Подошли мы к правлению, а оно пустое, там один лишь счетовод от жары изнемогает, воду из графит пьет, щелкает на счетах. Мухи натужно гудят, бьются в стекло.
— На сенокосе все, — задыхается счетовод. — Все! Один я здесь загибаюсь. Ты бы, старый, где-нибудь в тени прохлаждался али в погребе сидел, чем по жаре ползать?
— Дела у меня, — сурово говорит дед. — Край как надо председателя.
— Вечером, попозднее заходи, у них тут самый разговор. Планерка называется, брехаловка, ясно? Милиция приехала, — сообщает счетовод. — Молодой такой мильтон, щербатый. Пытал он здесь меня, кто в кого выстрел производил. Кто?! В кого! — вот вопрос.
— Включил лесопилку, — одернул его дед. — Не счетовод ты — мельница. Куда милиция делась? И почему ты в страду здеся тараканом сидишь?
— Я же говорю тебе, Захар Васильич, что милиция двинулась на сенокос. Там он будет следствие наводить. Ты, случаем, Захар Васильич, не слыхал, кто кого хотел угрохать и через кого? — склонил узенькую головку счетовод и захлюпал невысыхающим носом.
— Не слыхивал, — махнул рукой дед и в упор посмотрел на Никанора. — В лесу живу, отколь мне знать… Ты, Никанор, ступай себе домой без тревоги. А я милицию подожду.
Счетовод вышел на крыльцо.
— Захар Васильич, — притрагивается к деду Никанор, — дозволь, я с тобой, а? И другое дело — с лесом-то как? Дубки-то я ведь — того?

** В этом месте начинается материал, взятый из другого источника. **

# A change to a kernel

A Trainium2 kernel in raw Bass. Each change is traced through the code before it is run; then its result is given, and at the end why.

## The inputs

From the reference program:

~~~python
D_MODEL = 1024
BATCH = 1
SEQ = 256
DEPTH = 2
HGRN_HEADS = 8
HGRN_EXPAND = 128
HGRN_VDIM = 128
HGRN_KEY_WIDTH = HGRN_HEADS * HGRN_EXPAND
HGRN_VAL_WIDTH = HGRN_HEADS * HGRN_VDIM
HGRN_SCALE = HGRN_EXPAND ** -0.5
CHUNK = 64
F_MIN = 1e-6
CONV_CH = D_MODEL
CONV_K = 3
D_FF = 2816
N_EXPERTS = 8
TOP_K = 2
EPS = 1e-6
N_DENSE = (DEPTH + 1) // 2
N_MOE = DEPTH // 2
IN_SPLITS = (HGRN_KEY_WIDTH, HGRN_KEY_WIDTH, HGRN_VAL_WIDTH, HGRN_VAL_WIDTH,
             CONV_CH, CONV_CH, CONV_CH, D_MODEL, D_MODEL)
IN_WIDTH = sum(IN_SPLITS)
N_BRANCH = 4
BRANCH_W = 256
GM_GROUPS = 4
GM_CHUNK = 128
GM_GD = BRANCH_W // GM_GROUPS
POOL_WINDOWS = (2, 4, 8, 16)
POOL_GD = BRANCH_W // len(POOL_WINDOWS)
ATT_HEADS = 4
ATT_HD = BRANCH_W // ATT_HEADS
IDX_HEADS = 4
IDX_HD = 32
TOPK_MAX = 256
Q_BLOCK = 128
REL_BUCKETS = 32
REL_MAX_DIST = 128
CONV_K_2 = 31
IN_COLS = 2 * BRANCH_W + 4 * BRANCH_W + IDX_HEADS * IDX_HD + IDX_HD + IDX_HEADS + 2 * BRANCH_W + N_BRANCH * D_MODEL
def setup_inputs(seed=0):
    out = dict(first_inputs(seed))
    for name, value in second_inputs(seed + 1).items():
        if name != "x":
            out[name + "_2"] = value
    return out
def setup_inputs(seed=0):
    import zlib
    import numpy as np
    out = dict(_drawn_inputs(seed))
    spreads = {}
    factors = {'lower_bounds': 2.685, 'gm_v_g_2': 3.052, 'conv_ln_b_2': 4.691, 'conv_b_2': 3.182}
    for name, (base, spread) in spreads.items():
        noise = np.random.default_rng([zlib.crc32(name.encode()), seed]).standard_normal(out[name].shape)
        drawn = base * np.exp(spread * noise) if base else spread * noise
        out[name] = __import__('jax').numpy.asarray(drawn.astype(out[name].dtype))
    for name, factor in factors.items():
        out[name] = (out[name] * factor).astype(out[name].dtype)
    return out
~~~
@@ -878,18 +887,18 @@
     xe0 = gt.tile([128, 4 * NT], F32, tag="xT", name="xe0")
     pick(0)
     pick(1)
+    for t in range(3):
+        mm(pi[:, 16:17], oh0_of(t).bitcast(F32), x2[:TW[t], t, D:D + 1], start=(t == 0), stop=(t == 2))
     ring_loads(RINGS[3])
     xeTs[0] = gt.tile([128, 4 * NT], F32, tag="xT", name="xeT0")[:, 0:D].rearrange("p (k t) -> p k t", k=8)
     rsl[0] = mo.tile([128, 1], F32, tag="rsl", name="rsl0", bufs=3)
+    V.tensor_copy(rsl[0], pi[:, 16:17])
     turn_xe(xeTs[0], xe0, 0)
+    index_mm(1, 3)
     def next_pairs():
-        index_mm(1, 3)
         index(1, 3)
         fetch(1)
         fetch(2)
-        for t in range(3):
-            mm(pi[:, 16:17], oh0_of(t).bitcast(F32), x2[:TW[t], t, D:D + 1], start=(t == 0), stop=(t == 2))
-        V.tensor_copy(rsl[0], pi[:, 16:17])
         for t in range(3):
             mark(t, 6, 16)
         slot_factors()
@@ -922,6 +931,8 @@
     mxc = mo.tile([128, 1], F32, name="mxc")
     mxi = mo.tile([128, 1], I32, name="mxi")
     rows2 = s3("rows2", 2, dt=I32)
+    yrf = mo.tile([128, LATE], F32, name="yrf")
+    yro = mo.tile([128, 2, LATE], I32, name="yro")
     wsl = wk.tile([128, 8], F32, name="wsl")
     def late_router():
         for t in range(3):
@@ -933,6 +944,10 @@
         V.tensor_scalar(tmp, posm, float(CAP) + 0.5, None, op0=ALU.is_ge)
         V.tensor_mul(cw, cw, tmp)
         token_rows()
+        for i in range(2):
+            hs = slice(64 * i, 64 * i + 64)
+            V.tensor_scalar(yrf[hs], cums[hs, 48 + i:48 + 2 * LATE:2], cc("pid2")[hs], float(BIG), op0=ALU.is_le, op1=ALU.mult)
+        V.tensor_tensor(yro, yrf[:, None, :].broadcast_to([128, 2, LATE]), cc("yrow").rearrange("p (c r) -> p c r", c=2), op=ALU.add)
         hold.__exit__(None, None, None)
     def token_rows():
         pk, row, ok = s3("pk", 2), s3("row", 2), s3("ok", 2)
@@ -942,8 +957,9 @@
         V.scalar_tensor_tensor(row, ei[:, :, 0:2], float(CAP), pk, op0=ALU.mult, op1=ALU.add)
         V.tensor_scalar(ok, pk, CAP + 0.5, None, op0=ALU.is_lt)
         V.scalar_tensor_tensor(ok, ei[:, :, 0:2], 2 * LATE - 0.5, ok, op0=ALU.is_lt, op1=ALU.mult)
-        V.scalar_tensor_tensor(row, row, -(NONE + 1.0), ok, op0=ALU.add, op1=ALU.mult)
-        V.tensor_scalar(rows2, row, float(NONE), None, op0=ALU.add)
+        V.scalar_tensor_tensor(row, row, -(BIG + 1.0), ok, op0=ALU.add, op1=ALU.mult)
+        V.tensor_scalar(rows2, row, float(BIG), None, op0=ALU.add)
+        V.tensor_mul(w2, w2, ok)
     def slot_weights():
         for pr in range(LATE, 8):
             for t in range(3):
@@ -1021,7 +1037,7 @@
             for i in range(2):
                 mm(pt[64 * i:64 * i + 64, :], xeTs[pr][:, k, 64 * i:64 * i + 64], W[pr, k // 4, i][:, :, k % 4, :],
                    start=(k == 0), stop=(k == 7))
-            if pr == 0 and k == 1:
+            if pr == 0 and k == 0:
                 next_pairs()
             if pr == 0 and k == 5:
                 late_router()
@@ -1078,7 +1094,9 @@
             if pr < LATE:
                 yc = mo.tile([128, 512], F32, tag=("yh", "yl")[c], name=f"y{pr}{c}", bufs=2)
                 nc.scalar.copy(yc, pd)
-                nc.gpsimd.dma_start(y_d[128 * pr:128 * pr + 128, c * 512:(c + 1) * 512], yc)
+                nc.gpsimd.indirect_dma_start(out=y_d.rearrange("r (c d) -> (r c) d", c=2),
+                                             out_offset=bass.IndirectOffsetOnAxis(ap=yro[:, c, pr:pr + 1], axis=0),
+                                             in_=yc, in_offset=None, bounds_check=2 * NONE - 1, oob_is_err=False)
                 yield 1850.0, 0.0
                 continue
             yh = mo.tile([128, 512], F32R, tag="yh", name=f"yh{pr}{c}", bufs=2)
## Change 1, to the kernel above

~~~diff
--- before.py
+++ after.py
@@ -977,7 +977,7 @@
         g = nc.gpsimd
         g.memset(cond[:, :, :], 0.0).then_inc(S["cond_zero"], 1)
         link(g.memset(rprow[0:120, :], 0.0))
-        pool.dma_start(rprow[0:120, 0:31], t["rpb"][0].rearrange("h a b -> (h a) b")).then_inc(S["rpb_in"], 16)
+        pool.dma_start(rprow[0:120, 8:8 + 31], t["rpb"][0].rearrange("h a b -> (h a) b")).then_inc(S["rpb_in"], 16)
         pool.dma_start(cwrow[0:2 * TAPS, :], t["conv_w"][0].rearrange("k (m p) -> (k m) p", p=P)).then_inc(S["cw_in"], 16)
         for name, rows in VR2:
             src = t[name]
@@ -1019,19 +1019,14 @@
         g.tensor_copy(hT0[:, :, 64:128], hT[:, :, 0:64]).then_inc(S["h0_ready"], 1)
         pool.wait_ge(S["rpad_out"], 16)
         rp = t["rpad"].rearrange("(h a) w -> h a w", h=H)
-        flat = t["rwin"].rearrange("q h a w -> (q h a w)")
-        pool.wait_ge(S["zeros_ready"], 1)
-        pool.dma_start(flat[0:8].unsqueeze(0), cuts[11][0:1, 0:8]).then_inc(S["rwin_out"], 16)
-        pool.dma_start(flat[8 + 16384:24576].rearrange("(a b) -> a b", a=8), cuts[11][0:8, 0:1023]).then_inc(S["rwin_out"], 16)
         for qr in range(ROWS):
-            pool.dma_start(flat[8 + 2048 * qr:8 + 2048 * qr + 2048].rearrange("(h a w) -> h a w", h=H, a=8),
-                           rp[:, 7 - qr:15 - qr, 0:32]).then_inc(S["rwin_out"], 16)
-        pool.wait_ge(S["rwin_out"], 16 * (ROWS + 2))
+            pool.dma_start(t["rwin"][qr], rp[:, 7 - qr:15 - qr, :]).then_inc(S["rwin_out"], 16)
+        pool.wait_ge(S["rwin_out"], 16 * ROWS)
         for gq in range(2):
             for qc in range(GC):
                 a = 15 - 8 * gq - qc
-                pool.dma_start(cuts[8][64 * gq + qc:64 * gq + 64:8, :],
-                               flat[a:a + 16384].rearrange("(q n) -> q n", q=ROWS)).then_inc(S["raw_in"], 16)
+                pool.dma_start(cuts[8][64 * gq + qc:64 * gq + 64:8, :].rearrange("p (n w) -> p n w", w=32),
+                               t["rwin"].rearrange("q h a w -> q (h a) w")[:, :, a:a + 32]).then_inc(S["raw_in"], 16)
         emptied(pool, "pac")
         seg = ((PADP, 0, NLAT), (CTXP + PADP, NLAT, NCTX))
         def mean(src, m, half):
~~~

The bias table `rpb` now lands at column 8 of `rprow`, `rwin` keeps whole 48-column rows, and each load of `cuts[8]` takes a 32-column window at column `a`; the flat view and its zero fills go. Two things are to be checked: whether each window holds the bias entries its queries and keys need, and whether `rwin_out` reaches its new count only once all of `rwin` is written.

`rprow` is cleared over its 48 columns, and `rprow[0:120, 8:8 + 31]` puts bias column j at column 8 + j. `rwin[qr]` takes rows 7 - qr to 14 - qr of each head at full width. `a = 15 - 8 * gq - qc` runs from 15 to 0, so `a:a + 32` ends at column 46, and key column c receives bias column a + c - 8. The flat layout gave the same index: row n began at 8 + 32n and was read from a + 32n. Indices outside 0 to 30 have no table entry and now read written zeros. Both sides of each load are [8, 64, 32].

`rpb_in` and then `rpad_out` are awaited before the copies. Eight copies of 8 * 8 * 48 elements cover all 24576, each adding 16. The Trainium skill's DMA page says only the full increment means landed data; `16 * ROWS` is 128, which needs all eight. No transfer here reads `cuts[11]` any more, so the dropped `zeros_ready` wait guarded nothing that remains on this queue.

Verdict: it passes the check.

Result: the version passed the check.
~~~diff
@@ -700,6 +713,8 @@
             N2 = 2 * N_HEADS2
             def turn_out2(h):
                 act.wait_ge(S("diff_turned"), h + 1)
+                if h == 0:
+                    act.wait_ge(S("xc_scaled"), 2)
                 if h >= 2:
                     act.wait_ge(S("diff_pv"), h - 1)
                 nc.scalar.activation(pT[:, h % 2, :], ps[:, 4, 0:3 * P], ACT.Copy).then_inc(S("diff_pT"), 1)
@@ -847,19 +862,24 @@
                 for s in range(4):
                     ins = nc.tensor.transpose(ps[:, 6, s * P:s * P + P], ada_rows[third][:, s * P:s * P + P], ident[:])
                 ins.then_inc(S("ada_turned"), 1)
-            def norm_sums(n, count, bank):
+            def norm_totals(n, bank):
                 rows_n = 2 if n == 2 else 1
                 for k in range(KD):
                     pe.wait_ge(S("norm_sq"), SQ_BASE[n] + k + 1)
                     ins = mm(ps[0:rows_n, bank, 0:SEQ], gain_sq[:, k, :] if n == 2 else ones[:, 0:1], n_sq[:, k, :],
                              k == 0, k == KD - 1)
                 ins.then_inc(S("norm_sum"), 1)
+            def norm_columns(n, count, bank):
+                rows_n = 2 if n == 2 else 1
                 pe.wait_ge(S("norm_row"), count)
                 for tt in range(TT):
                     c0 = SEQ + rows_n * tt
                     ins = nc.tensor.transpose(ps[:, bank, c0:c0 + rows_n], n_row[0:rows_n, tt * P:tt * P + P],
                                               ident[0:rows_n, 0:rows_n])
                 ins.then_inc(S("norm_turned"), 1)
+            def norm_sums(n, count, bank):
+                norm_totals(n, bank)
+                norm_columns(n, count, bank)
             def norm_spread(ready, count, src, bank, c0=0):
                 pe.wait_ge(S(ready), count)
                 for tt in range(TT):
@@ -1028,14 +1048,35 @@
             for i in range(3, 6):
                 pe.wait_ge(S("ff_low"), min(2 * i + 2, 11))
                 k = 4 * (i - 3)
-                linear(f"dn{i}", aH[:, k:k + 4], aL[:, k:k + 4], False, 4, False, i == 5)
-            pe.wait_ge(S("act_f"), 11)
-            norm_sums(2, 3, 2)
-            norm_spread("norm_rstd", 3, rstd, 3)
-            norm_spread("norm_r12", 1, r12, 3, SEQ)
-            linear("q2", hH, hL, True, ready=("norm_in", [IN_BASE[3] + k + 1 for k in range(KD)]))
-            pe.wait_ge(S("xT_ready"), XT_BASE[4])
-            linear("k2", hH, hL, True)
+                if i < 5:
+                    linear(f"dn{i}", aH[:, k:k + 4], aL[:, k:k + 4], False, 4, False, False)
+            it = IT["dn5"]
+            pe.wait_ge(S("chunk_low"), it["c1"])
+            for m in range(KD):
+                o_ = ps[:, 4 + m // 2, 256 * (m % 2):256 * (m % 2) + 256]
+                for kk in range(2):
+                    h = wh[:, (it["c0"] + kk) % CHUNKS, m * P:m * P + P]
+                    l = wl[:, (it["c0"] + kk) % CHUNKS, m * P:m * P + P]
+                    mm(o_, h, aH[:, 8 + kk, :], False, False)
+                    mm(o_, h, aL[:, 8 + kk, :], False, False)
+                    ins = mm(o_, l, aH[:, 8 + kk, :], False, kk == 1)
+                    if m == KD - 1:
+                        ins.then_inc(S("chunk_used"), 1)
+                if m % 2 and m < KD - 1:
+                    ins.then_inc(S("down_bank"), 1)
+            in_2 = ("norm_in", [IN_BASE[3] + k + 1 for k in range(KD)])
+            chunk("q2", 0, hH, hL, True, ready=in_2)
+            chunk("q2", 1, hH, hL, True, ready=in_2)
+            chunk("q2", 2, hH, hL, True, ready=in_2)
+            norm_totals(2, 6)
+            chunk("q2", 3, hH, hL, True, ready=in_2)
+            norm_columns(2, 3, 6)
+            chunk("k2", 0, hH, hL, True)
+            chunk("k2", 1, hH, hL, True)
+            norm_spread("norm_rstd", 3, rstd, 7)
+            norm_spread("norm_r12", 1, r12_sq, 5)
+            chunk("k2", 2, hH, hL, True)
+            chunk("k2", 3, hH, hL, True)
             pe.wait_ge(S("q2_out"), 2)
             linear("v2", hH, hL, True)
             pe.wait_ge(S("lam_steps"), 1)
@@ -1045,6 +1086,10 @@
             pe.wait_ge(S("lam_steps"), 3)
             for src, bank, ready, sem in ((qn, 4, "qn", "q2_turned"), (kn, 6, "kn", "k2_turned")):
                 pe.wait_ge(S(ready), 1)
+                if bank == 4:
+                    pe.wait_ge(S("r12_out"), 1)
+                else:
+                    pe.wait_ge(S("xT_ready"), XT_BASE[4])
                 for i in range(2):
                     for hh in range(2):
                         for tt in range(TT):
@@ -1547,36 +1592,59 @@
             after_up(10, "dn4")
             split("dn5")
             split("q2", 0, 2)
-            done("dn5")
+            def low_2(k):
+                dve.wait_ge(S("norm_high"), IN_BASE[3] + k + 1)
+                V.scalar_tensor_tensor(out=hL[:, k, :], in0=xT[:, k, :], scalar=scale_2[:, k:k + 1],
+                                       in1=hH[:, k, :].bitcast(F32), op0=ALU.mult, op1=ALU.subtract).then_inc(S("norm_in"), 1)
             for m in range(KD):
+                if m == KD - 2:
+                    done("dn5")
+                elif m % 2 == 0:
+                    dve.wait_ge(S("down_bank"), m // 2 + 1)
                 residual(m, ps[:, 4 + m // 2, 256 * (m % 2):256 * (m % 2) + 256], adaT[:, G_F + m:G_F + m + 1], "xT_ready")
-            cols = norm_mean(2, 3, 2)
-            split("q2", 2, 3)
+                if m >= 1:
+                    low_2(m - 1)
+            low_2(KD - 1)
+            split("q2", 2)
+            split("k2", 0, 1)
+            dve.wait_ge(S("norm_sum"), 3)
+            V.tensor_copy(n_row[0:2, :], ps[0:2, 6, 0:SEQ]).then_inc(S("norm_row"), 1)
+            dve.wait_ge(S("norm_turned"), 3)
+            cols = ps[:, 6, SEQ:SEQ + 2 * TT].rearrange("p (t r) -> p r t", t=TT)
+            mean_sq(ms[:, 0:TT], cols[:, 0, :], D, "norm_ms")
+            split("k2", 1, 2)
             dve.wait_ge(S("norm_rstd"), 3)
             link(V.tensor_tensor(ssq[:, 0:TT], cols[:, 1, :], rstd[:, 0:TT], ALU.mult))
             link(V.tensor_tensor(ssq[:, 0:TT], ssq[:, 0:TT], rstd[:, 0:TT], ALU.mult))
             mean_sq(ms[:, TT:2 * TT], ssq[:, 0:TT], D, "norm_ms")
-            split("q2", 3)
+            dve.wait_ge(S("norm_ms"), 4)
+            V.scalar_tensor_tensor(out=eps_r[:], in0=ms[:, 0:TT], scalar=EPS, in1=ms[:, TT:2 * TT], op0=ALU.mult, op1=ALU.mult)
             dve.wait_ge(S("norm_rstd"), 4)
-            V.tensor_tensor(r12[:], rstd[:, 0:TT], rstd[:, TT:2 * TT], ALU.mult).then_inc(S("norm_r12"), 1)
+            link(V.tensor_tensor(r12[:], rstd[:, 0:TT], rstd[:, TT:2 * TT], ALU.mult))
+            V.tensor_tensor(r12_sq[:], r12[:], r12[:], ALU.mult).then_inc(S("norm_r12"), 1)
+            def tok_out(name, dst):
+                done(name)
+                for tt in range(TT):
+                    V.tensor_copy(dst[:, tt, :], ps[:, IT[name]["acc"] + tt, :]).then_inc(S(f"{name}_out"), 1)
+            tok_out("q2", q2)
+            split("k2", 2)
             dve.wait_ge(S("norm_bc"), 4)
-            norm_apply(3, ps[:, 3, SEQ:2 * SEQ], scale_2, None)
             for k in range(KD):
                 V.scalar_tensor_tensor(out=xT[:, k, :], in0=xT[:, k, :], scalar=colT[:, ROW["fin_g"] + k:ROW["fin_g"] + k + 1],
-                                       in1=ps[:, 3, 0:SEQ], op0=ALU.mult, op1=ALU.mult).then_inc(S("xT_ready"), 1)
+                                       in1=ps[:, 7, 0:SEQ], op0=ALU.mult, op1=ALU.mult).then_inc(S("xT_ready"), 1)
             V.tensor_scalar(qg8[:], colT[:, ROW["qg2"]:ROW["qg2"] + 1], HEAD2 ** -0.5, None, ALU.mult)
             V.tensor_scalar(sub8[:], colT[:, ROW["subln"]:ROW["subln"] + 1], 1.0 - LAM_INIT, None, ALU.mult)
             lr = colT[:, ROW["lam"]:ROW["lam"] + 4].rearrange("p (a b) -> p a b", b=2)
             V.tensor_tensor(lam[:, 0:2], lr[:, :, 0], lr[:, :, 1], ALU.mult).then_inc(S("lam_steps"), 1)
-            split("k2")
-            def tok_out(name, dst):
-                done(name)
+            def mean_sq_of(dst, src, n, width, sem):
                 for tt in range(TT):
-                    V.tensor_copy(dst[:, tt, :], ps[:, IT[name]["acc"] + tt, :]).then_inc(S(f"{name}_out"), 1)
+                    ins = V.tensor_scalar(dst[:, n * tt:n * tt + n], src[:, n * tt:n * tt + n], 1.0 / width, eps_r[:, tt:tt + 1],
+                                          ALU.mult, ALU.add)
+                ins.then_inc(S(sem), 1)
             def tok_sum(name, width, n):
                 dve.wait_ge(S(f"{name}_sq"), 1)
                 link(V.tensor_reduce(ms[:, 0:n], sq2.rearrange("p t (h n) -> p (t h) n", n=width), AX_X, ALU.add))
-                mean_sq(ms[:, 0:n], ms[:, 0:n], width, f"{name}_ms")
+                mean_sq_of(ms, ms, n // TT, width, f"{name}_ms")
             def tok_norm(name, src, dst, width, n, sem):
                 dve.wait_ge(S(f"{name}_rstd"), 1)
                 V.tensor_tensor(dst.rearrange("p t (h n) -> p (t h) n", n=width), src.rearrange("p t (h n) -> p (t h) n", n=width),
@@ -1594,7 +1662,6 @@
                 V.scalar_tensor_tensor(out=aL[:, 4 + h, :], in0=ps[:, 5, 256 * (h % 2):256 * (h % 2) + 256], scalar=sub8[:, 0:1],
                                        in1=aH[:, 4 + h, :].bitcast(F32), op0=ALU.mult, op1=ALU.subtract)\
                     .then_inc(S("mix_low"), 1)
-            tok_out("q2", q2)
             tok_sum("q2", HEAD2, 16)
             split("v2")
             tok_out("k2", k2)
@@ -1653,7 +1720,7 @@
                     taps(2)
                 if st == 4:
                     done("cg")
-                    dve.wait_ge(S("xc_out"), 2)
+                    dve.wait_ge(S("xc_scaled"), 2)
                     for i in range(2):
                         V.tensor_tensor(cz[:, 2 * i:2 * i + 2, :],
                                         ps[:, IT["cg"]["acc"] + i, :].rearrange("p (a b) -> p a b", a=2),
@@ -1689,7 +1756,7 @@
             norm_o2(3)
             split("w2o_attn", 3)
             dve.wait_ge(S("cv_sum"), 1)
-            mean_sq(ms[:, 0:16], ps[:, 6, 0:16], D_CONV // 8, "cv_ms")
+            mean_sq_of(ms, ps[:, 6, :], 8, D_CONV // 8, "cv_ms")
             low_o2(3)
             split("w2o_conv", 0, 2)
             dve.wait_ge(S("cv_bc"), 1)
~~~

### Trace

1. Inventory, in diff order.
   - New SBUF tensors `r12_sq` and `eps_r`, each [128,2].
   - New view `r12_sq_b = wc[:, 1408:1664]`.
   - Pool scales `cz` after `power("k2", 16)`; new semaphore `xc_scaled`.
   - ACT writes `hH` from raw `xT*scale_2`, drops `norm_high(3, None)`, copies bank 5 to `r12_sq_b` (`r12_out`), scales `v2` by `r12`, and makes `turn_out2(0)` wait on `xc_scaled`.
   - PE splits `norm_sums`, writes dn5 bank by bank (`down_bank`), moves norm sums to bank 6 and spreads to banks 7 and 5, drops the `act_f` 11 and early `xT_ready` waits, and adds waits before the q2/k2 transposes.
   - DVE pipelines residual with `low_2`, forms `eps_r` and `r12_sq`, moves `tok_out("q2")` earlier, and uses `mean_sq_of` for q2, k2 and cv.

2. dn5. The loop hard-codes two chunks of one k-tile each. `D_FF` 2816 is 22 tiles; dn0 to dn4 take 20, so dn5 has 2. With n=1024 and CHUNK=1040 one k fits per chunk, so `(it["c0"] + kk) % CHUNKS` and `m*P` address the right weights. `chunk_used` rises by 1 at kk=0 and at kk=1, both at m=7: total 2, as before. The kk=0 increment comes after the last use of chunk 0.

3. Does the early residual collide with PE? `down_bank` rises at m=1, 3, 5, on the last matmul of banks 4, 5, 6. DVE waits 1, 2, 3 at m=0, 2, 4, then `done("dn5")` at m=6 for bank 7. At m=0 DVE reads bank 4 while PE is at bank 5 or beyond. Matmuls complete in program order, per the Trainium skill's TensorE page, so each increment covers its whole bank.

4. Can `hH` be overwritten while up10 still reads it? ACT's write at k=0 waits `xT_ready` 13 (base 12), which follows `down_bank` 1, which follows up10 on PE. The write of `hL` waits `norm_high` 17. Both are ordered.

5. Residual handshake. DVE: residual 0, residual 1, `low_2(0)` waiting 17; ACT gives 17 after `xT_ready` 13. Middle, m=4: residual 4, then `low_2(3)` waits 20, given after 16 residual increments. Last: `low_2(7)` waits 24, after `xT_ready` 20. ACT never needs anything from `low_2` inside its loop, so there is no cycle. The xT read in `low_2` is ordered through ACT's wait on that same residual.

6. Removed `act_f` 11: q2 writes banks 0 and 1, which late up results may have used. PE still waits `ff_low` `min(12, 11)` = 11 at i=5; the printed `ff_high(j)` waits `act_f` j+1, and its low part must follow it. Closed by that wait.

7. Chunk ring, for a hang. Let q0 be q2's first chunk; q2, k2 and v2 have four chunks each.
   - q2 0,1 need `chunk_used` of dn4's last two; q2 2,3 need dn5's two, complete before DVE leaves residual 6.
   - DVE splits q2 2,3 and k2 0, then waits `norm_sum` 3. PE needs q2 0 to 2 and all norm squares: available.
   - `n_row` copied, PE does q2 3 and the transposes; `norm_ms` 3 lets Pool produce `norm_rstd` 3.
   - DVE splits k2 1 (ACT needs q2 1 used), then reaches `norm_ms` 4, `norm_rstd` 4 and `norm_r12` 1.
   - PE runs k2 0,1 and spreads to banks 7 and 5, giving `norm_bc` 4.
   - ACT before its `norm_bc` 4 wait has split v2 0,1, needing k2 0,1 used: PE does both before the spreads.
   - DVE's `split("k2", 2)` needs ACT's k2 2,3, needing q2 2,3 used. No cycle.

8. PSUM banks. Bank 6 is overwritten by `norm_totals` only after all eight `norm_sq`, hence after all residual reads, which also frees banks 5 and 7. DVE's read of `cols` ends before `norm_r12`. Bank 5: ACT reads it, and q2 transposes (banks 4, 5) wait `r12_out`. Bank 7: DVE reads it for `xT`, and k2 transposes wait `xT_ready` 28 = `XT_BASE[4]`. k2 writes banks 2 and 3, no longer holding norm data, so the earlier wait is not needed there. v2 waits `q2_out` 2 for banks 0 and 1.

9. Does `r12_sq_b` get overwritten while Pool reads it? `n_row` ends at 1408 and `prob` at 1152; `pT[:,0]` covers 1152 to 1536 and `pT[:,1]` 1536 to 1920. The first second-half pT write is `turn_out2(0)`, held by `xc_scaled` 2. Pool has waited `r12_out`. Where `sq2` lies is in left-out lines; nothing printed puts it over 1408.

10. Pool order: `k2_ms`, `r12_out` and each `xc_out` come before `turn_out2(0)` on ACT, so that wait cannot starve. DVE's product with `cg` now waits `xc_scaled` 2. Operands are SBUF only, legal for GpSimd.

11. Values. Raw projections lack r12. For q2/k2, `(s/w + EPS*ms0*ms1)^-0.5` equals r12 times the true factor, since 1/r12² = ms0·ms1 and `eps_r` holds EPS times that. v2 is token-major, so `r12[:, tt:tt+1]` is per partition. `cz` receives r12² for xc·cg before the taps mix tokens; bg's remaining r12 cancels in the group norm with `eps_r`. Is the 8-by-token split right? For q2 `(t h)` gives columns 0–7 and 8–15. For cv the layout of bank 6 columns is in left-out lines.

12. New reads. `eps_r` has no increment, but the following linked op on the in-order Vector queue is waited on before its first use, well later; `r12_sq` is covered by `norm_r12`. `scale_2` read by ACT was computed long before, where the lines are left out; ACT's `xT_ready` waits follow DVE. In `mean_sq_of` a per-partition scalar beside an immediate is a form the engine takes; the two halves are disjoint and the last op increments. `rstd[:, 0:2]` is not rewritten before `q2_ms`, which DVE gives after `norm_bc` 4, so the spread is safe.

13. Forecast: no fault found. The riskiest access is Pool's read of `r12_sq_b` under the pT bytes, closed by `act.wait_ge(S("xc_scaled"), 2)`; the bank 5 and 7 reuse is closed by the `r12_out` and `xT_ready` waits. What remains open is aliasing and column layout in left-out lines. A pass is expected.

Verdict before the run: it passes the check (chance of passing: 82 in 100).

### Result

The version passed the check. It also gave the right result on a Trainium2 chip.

— Лесины я тебе дарю, — устало отвечает дед. — Дарю тебе, Никанор. Оба мы с тобой от души над ними потрудились, попотели, чего же теперь с ними делать?! А вот осенью, в сентябре, ты посадишь мне за Орловым Гнездом сотню саженцев. Три дня работы, ясно?
— Ясно, Захар Васильич.
— Три дня потрудишься, не сломаешься. Бумагу направлять никакую не стану. Если мы сейчас только заикнемся о том, что я тебя в лесу выловил, то враз тебя захомутают. Сейчас подозрение могет на невинного пасть в такой неразберихе. «Кто в кого», — передразнил он счетовода, который входил в комнату. — Иди домой, Никанор.
Никанор уже понял, что дело заварилось вкрутую, неясное и оттого тревожное и тяжелое и он, Никанор, попал в него невзначай, будто тень от заплывшего облачка.
— Нет, Захар Васильич, не уйду я от тебя, дедушка. Власти все перескажу, ибо наследил я немало. Лишний след только темноты напускает. Что выручить меня хочешь, низкий поклон. Спасибо тебе.
Никанор вышел из правления и забрался в тень, присел на пыльную реденькую травку. У ног его вытянулся Шарик, лизнул Никанорову руку, утомился, приклонил голову на лапы. Подошел дед, уселся рядом. Солнце перевалило далеко за полдень, раскалив землю и засушив травы, начало помаленьку краснеть, желтеть. Оно уже не занимало половину неба, а становилось круглым, похожим на всегдашнее солнце, а не на тот великий пожар, что раскинулся над землями и водами, над полями, лесами. Потянулись тени, загустели, и дед стал подремывать, размякший от бражки, жары и безделья. День даром прошел.
— Эх, жизнь-жизня, — бормочет дед, — как бы вымерло все — пустыня. Все-таки Ягеря это работа. Он в меня палил.
Вытягивались, распластывались по земле тени, и, пересекая их покой и прохладу, появились на улицах люди, старики и ребятишки, куры, гуси. Зашевелились и задвигались, а в небо поднялся и закружил коршун. Само собой, будто невзначай, как среди сна, в белесом небе проступило синькой, загустело и появилось облачко, закачалось и начало расти, набухать. В загустевшей тишине прорезались легкие звуки, шорохи и шепот, неясные, будто лепет, неуловимые трещинки, из которых просочился ветерок. Лизнул, тронул ветерок травы и погас, спрятался в тенях.